トランプ関税違憲判決、米エネ企業のコスト軽減 取引は当面不変か
米連邦最高裁が20日、トランプ大統領が導入した関税を違憲と判断したことで、一部の石油生産会社や掘削会社はコスト軽減を図れる可能性が出てきた。2022年5月撮影(2026年 ロイター/Dado Ruvic)
Georgina McCartney Arathy Somasekhar Curtis Williams
[ヒューストン 21日 ロイター] - 米連邦最高裁が20日、トランプ大統領が導入した関税を違憲と判断したことで、一部の石油生産会社や掘削会社はコスト軽減を図れる可能性が出てきた。ただ、専門家やアナリストは、米国産液化天然ガス(LNG)など広範なエネルギーフローは当面変わらない可能性が大きいとの見方を示した。
トランプ関税は設備や資材の輸入に打撃を与え、バリューチェーン(価値連鎖)上流の原油生産会社やサービス会社のコストを増やした。多くの企業は追加コストを自社で吸収した。
油田関連企業に部品・設備生産販売するプレミアム・オイルフィールド・テクノロジーズのヘウェル社長兼最高経営責任者(CEO)は「2026年は500万─600万ドル前後の関税支払いを見込んでいたが、減るだろう」と述べた。同社は約90%の増税分を自社で負担してきたといい、同氏は「販売価格には大きな影響はないが、負担が軽減されれば研究開発資金や従業員の給与、投資家への還元が増える」と語った。ただ同氏は、政権が関税コストを維持するために別の方法を見いだす可能性を懸念。同氏の指摘通り、トランプ氏は同日、全世界に150日間、10%の追加関税を課すと表明した。
<中国の米LNG購入は期待薄か>
一方、コロンビア大学世界エネルギー政策センターのイラ・ジョセフ上級調査員は、LNGプラントの建設コストは理論的に減るが、中国が米国産LNG輸入を増やす可能性は低いとみる。中国にとっては、より安価な原油連動LNGを中東から輸入することなどが理にかなっているという。

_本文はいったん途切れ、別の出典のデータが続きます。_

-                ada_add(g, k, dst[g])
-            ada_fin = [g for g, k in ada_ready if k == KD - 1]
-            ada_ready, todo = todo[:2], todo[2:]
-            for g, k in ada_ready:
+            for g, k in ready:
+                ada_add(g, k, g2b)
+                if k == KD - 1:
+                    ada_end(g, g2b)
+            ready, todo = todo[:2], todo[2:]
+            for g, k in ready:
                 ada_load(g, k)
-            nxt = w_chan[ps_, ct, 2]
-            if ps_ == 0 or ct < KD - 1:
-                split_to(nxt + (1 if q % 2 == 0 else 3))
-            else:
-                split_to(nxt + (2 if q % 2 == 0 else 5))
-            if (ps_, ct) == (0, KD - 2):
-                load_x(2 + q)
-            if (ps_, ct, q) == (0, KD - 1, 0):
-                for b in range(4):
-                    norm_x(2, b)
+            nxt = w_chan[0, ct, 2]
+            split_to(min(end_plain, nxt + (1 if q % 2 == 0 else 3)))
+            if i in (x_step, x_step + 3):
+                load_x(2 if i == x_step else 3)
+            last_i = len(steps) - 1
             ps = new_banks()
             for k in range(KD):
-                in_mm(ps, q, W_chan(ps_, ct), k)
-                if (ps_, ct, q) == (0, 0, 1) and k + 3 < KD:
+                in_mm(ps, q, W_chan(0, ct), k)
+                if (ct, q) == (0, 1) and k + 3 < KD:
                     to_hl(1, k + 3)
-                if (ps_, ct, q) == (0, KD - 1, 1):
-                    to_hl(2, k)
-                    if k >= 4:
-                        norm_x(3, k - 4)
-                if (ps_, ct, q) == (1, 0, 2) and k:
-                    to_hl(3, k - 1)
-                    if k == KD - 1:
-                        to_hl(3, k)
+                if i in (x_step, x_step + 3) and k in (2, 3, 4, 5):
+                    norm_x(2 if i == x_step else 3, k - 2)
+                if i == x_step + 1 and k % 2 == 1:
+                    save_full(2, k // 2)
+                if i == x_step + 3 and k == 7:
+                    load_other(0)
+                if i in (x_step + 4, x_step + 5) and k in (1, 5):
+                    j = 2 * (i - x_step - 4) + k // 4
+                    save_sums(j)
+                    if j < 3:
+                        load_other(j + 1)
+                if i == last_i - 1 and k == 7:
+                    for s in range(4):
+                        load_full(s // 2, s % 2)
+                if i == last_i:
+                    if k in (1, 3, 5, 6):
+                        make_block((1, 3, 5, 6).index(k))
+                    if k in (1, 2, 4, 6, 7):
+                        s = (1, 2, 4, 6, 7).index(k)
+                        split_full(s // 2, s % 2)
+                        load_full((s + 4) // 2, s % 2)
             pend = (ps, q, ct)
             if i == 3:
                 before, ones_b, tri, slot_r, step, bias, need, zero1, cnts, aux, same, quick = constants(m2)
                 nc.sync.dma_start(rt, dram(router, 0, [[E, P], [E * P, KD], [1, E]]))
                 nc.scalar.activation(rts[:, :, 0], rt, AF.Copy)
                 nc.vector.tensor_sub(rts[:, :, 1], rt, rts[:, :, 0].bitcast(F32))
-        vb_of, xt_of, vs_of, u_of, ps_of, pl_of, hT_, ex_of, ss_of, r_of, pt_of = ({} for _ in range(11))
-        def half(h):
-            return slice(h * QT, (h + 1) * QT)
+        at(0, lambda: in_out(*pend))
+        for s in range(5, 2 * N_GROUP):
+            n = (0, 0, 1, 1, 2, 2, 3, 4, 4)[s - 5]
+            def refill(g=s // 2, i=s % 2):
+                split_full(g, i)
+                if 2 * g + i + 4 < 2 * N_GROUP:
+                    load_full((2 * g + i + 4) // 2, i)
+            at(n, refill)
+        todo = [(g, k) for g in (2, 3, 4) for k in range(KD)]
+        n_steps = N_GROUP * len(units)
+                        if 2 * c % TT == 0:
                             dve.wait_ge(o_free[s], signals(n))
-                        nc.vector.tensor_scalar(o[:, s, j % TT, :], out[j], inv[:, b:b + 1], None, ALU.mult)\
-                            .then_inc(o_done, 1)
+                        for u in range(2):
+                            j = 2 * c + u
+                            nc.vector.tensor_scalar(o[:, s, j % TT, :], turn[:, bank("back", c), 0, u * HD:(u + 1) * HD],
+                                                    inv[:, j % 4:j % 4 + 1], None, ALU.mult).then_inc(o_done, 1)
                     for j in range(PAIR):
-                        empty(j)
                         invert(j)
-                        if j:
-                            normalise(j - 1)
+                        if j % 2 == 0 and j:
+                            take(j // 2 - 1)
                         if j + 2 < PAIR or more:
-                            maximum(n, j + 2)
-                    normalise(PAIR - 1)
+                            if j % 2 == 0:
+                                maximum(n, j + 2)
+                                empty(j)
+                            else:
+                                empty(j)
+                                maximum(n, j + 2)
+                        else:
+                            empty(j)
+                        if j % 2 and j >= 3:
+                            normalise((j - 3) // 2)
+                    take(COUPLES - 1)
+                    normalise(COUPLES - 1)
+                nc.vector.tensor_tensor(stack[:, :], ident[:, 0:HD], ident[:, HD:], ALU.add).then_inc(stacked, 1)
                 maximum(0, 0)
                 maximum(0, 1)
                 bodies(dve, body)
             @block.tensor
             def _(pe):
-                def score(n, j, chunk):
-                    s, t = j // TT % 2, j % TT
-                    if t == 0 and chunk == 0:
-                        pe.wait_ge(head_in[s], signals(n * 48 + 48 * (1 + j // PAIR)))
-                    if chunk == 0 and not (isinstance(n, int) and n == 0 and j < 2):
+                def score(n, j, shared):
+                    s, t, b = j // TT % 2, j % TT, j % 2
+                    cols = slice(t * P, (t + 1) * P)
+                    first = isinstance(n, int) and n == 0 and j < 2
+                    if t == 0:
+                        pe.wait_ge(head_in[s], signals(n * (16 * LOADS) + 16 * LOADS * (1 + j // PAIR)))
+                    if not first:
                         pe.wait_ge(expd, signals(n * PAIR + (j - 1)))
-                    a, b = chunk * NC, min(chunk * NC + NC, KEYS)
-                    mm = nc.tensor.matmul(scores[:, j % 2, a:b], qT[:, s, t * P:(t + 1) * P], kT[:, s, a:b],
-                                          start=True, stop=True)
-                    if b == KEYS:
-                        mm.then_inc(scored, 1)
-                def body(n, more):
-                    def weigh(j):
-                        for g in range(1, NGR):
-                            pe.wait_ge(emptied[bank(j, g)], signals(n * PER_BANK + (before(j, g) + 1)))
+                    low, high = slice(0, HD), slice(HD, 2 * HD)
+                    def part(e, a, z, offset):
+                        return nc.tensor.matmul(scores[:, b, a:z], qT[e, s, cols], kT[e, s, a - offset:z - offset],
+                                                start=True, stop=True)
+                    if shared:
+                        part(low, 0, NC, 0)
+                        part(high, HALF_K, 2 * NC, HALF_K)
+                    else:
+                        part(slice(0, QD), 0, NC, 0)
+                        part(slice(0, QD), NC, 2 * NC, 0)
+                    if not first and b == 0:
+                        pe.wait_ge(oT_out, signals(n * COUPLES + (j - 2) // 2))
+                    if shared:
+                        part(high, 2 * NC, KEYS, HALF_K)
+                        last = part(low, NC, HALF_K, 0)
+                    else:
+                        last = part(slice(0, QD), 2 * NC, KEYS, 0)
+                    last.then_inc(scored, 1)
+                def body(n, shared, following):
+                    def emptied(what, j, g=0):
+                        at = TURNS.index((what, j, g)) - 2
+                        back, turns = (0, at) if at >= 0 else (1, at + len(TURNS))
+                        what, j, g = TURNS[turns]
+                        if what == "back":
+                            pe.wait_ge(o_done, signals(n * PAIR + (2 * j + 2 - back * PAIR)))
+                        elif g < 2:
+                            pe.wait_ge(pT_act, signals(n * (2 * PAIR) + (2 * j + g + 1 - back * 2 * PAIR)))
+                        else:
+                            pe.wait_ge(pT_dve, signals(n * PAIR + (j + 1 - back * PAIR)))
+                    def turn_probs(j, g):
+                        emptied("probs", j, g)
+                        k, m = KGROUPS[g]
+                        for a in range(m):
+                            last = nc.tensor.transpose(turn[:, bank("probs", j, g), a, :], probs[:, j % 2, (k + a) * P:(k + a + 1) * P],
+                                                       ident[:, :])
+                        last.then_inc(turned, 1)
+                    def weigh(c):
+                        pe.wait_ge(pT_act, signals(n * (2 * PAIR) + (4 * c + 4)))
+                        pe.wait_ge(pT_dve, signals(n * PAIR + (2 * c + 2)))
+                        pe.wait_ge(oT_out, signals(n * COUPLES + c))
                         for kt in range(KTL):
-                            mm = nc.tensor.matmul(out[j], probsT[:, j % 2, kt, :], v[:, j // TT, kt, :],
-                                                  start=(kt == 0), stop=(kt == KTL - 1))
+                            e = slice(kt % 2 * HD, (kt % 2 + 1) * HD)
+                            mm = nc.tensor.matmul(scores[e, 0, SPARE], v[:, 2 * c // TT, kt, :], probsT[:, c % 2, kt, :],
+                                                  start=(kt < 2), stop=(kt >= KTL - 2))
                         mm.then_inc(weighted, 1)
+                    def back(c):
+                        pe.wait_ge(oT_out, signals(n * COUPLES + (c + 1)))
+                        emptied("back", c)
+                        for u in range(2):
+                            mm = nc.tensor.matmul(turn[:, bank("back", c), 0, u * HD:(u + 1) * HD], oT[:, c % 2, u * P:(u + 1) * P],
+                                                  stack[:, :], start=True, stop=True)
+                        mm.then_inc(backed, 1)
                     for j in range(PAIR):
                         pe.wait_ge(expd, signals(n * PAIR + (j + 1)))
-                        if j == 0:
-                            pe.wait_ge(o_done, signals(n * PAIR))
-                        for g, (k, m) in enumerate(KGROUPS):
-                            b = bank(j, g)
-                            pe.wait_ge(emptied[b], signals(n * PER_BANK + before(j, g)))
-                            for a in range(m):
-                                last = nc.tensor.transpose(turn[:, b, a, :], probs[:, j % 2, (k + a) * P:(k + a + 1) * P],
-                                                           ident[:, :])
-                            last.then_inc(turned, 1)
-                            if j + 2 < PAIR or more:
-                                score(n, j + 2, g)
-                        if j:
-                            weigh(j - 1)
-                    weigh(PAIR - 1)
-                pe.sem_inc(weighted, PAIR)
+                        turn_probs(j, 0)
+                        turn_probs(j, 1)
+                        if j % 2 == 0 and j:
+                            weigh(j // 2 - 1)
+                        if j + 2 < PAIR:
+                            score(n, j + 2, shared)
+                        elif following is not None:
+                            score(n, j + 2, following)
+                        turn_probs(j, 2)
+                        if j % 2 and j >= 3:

コンサルティング会社ラピダン・エナジーのグローバル・ガス・LNG調査ディレクター、アレックス・マントン氏は、昨年10月の米中合意で中国の米国産LNG購入に関する数値目標のようなものは盛り込まれなかったことを踏まえ「たとえ関税が緩和されたとしても、中国がLNG購入や譲歩を申し出ることはないだろう」と述べた。「中国は自国のLNG市場を米国との戦略的テコとして扱っている」と指摘した。
中国は昨年2月を最後に、米国産LNGを購入していない。調査会社ボルテクサの主任市場アナリストのサマンサ・マリアハートケ氏は中国が方針を変える可能性は低いと述べた。